▶ [Saved entries]
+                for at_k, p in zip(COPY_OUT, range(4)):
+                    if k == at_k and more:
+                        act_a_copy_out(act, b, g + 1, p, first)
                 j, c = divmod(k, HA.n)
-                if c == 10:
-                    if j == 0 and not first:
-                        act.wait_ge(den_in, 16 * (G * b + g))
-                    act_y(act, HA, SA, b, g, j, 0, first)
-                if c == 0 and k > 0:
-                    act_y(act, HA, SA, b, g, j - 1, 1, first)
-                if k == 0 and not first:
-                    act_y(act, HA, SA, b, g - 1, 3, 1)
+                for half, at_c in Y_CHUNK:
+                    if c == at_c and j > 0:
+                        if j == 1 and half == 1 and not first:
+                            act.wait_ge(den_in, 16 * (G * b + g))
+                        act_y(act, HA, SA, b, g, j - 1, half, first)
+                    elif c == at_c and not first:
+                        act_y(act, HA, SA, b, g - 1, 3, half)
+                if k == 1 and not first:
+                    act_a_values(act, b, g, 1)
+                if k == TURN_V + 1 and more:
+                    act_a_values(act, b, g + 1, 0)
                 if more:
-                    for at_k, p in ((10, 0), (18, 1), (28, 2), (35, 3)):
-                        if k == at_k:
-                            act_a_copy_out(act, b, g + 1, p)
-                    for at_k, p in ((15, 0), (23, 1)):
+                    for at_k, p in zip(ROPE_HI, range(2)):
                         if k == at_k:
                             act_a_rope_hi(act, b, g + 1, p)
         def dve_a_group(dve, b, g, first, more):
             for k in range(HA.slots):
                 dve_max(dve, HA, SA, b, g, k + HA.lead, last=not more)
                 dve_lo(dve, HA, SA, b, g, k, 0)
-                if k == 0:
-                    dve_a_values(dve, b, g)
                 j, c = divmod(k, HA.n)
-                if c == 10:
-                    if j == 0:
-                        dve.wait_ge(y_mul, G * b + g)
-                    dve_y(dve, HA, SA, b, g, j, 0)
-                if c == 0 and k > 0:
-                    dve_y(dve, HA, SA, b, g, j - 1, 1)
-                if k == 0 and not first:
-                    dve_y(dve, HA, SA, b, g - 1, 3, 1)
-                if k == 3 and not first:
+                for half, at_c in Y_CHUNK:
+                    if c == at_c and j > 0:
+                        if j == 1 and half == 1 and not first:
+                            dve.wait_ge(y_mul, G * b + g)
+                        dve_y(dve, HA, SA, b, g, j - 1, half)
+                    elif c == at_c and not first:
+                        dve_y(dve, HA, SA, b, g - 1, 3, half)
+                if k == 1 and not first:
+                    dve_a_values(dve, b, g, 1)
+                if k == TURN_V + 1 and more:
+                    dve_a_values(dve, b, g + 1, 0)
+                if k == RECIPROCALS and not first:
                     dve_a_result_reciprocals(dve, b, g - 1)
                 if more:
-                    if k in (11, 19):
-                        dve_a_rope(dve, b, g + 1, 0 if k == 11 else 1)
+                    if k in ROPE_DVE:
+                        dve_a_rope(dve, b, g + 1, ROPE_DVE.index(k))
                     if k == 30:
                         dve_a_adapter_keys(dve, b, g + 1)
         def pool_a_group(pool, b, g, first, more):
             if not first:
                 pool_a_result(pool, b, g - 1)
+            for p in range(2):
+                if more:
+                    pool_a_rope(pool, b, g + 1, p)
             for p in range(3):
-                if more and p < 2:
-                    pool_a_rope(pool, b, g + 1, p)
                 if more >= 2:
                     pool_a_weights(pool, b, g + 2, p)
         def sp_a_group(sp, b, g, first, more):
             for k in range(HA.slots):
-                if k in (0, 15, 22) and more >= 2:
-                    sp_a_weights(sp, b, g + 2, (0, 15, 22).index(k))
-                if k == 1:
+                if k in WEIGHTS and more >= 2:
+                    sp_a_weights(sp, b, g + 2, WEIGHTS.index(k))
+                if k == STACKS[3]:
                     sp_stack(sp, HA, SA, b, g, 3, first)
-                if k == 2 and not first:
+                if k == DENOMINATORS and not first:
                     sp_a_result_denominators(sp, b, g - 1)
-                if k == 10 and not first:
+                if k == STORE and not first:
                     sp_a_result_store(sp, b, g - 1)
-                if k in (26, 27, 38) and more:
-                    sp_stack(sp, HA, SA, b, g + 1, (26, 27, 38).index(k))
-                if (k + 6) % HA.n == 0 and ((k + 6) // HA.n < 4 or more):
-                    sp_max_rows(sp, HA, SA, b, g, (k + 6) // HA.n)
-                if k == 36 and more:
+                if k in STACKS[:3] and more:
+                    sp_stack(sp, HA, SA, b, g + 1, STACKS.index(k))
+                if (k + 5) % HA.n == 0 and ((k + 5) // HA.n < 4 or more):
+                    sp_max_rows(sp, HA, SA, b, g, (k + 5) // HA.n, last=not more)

▶ [Problem details] Would you write out all the records exactly as they read?

▶ [Written solution]
+                for at_k, p in zip(COPY_OUT, range(4)):
+                    if k == at_k and more:
+                        act_a_copy_out(act, b, g + 1, p, first)
                 j, c = divmod(k, HA.n)
-                if c == 10:
-                    if j == 0 and not first:
-                        act.wait_ge(den_in, 16 * (G * b + g))
-                    act_y(act, HA, SA, b, g, j, 0, first)
-                if c == 0 and k > 0:
-                    act_y(act, HA, SA, b, g, j - 1, 1, first)
-                if k == 0 and not first:
-                    act_y(act, HA, SA, b, g - 1, 3, 1)
+                for half, at_c in Y_CHUNK:
+                    if c == at_c and j > 0:
+                        if j == 1 and half == 1 and not first:
+                            act.wait_ge(den_in, 16 * (G * b + g))
+                        act_y(act, HA, SA, b, g, j - 1, half, first)
+                    elif c == at_c and not first:
+                        act_y(act, HA, SA, b, g - 1, 3, half)
+                if k == 1 and not first:
+                    act_a_values(act, b, g, 1)
+                if k == TURN_V + 1 and more:
+                    act_a_values(act, b, g + 1, 0)
                 if more:
-                    for at_k, p in ((10, 0), (18, 1), (28, 2), (35, 3)):
-                        if k == at_k:
-                            act_a_copy_out(act, b, g + 1, p)
-                    for at_k, p in ((15, 0), (23, 1)):
+                    for at_k, p in zip(ROPE_HI, range(2)):
                         if k == at_k:
                             act_a_rope_hi(act, b, g + 1, p)
         def dve_a_group(dve, b, g, first, more):
             for k in range(HA.slots):
                 dve_max(dve, HA, SA, b, g, k + HA.lead, last=not more)
                 dve_lo(dve, HA, SA, b, g, k, 0)
-                if k == 0:
-                    dve_a_values(dve, b, g)
                 j, c = divmod(k, HA.n)
-                if c == 10:
-                    if j == 0:
-                        dve.wait_ge(y_mul, G * b + g)
-                    dve_y(dve, HA, SA, b, g, j, 0)
-                if c == 0 and k > 0:
-                    dve_y(dve, HA, SA, b, g, j - 1, 1)
-                if k == 0 and not first:
-                    dve_y(dve, HA, SA, b, g - 1, 3, 1)
-                if k == 3 and not first:
+                for half, at_c in Y_CHUNK:
+                    if c == at_c and j > 0:
+                        if j == 1 and half == 1 and not first:
+                            dve.wait_ge(y_mul, G * b + g)
+                        dve_y(dve, HA, SA, b, g, j - 1, half)
+                    elif c == at_c and not first:
+                        dve_y(dve, HA, SA, b, g - 1, 3, half)
+                if k == 1 and not first:
+                    dve_a_values(dve, b, g, 1)
+                if k == TURN_V + 1 and more:
+                    dve_a_values(dve, b, g + 1, 0)
+                if k == RECIPROCALS and not first:
                     dve_a_result_reciprocals(dve, b, g - 1)
                 if more:
-                    if k in (11, 19):
-                        dve_a_rope(dve, b, g + 1, 0 if k == 11 else 1)
+                    if k in ROPE_DVE:
+                        dve_a_rope(dve, b, g + 1, ROPE_DVE.index(k))
                     if k == 30:
                         dve_a_adapter_keys(dve, b, g + 1)
         def pool_a_group(pool, b, g, first, more):
             if not first:
                 pool_a_result(pool, b, g - 1)
+            for p in range(2):
+                if more:
+                    pool_a_rope(pool, b, g + 1, p)
             for p in range(3):
-                if more and p < 2:
-                    pool_a_rope(pool, b, g + 1, p)
                 if more >= 2:
                     pool_a_weights(pool, b, g + 2, p)
         def sp_a_group(sp, b, g, first, more):
             for k in range(HA.slots):
-                if k in (0, 15, 22) and more >= 2:
-                    sp_a_weights(sp, b, g + 2, (0, 15, 22).index(k))
-                if k == 1:
+                if k in WEIGHTS and more >= 2:
+                    sp_a_weights(sp, b, g + 2, WEIGHTS.index(k))
+                if k == STACKS[3]:
                     sp_stack(sp, HA, SA, b, g, 3, first)
-                if k == 2 and not first:
+                if k == DENOMINATORS and not first:
                     sp_a_result_denominators(sp, b, g - 1)
-                if k == 10 and not first:
+                if k == STORE and not first:
                     sp_a_result_store(sp, b, g - 1)
-                if k in (26, 27, 38) and more:
-                    sp_stack(sp, HA, SA, b, g + 1, (26, 27, 38).index(k))
-                if (k + 6) % HA.n == 0 and ((k + 6) // HA.n < 4 or more):
-                    sp_max_rows(sp, HA, SA, b, g, (k + 6) // HA.n)
-                if k == 36 and more:
+                if k in STACKS[:3] and more:
+                    sp_stack(sp, HA, SA, b, g + 1, STACKS.index(k))
+                if (k + 5) % HA.n == 0 and ((k + 5) // HA.n < 4 or more):
+                    sp_max_rows(sp, HA, SA, b, g, (k + 5) // HA.n, last=not more)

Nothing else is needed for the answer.